■ What is needed
Each line of the data below that contains "gave" must be copied.

========

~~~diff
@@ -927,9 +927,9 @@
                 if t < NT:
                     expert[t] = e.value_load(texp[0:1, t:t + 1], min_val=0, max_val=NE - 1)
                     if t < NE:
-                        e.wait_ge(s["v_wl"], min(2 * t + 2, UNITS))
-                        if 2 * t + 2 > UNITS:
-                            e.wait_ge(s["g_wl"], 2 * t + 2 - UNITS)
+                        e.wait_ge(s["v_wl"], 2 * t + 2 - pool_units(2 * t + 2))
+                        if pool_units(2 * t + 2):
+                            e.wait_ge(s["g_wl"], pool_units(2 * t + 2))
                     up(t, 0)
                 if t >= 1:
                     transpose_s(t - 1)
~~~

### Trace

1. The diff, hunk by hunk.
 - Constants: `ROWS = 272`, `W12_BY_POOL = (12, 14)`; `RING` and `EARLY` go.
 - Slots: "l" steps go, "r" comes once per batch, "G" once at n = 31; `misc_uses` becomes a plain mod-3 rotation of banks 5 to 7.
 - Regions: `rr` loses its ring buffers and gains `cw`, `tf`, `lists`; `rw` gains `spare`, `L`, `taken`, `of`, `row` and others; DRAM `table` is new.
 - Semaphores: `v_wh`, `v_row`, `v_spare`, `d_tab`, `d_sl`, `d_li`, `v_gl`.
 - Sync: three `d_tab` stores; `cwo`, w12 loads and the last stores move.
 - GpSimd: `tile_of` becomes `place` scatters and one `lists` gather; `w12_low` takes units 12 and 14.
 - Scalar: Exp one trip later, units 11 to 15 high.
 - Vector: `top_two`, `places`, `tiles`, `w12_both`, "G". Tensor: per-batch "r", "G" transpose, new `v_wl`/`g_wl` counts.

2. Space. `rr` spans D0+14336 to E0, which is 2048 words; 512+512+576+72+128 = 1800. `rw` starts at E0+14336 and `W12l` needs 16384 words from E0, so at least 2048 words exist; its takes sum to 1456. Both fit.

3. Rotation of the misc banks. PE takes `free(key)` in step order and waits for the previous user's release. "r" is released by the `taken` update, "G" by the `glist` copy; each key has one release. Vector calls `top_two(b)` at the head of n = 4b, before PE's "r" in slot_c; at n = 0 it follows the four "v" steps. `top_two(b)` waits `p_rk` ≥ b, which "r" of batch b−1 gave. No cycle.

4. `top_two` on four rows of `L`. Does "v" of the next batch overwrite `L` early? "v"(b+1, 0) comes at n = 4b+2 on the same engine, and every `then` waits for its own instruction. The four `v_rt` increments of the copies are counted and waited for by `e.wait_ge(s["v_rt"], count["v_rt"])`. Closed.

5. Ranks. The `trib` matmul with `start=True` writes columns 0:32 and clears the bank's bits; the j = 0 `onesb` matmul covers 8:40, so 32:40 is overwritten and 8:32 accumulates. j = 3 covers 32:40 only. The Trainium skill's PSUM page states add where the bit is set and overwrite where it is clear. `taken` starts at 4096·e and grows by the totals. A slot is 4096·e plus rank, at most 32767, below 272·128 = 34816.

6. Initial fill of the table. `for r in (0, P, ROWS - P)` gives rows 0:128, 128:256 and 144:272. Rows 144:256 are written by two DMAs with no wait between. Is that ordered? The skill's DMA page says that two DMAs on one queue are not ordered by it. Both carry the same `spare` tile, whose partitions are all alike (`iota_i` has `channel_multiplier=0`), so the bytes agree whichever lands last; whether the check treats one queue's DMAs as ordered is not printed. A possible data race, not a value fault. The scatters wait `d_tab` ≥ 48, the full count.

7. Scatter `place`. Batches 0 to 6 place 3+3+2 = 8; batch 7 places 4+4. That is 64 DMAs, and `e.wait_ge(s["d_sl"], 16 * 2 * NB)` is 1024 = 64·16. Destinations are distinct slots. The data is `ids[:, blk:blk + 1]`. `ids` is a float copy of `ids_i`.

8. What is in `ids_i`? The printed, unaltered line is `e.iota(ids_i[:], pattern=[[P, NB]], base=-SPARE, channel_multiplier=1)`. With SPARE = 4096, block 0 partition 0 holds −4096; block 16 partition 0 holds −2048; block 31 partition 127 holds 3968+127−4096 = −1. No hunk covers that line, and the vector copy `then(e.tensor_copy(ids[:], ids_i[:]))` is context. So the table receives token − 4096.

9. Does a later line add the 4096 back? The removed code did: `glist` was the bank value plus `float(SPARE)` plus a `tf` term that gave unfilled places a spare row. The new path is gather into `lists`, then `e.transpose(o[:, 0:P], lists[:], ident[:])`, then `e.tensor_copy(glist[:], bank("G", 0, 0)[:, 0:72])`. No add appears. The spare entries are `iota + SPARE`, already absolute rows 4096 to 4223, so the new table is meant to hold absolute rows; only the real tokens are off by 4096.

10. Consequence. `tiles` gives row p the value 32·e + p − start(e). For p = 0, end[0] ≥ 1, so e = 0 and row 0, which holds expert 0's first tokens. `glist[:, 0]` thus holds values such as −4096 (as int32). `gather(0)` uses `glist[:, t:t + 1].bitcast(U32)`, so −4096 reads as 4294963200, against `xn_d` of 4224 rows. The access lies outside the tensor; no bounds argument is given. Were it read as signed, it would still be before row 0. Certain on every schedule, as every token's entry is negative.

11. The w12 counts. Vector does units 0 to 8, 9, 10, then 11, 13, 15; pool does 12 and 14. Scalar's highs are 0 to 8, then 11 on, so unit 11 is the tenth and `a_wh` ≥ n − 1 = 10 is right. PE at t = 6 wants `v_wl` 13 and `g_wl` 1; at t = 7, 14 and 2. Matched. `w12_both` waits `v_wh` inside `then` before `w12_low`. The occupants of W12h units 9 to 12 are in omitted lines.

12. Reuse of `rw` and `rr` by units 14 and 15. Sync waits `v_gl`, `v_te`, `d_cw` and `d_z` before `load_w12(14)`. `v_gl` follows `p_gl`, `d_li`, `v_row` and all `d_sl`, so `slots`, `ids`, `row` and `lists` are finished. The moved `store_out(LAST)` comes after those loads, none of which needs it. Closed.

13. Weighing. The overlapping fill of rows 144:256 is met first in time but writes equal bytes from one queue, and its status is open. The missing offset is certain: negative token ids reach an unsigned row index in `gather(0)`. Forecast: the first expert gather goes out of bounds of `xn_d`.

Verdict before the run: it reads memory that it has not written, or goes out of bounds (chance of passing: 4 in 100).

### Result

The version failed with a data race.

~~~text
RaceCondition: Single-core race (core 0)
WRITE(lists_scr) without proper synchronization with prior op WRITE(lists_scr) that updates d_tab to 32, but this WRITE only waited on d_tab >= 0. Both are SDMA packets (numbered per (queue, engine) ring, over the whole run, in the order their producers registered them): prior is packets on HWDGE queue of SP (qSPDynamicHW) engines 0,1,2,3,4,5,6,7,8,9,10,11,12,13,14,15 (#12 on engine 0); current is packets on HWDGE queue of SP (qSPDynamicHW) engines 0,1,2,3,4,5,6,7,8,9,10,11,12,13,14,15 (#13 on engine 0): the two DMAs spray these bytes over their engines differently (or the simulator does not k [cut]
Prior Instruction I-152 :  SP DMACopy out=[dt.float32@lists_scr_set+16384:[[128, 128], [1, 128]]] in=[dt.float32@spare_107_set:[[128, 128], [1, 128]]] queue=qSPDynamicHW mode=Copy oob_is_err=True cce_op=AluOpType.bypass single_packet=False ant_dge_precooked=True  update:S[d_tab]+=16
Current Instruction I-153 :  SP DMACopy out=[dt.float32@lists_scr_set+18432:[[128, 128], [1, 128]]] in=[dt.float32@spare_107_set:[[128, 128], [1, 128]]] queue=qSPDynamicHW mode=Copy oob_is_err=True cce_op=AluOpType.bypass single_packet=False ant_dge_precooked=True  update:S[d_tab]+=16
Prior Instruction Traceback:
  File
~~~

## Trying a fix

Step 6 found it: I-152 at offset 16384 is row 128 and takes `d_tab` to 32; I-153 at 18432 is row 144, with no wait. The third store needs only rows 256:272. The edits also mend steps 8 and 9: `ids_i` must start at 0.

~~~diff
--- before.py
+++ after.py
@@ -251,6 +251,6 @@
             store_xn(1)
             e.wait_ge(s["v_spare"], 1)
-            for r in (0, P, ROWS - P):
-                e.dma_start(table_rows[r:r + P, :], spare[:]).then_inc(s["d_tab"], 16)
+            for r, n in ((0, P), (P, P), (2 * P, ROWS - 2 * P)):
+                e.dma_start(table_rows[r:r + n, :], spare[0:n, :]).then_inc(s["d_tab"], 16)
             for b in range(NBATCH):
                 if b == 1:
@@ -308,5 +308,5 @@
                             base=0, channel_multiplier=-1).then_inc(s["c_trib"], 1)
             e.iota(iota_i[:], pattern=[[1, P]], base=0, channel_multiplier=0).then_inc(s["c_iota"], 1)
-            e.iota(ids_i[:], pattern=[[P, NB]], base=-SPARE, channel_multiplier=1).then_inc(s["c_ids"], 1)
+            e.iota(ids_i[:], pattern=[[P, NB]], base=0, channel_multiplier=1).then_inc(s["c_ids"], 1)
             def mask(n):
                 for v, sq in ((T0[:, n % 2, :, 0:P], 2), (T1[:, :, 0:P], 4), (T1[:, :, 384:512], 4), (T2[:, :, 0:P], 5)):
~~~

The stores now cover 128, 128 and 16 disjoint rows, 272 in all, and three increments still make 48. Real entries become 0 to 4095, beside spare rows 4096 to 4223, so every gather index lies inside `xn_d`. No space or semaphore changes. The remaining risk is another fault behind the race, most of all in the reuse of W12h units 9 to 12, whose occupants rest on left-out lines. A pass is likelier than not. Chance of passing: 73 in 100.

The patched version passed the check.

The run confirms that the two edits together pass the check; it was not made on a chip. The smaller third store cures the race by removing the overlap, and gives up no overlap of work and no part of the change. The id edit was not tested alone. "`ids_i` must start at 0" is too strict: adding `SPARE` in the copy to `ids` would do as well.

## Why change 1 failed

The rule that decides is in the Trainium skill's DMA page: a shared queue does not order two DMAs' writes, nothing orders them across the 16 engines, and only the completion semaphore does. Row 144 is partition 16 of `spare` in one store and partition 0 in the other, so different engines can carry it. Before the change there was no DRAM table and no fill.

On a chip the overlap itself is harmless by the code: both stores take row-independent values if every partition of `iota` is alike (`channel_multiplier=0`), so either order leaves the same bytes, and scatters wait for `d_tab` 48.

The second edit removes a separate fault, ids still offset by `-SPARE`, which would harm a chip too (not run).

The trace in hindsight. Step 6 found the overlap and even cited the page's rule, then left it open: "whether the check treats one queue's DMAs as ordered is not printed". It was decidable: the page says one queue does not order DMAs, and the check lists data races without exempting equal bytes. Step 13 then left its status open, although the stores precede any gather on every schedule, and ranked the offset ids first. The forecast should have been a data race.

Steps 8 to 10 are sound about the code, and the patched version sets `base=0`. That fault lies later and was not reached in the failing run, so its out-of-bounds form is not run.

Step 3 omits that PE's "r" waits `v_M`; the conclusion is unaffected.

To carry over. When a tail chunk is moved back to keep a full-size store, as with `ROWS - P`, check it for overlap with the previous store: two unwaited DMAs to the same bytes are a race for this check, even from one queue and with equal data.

========

■ Result of the task
3. Rotation of the misc banks. PE takes `free(key)` in step order and waits for the previous user's release. "r" is released by the `taken` update, "G" by the `glist` copy; each key has one release. Vector calls `top_two(b)` at the head of n = 4b, before PE's "r" in slot_c; at n = 0 it follows the four "v" steps. `top_two(b)` waits `p_rk` ≥ b, which "r" of batch b−1 gave. No cycle.
9. Does a later line add the 4096 back? The removed code did: `glist` was the bank value plus `float(SPARE)` plus a `tf` term that gave unfilled places a spare row. The new path is gather into `lists`, then `e.transpose(o[:, 0:P], lists[:], ident[:])`, then `e.tensor_copy(glist[:], bank("G", 0, 0)[:, 0:72])`. No add appears. The spare entries are `iota + SPARE`, already absolute rows 4096 to 4223, so the new table is meant to hold absolute rows; only the real tokens are off by 4096.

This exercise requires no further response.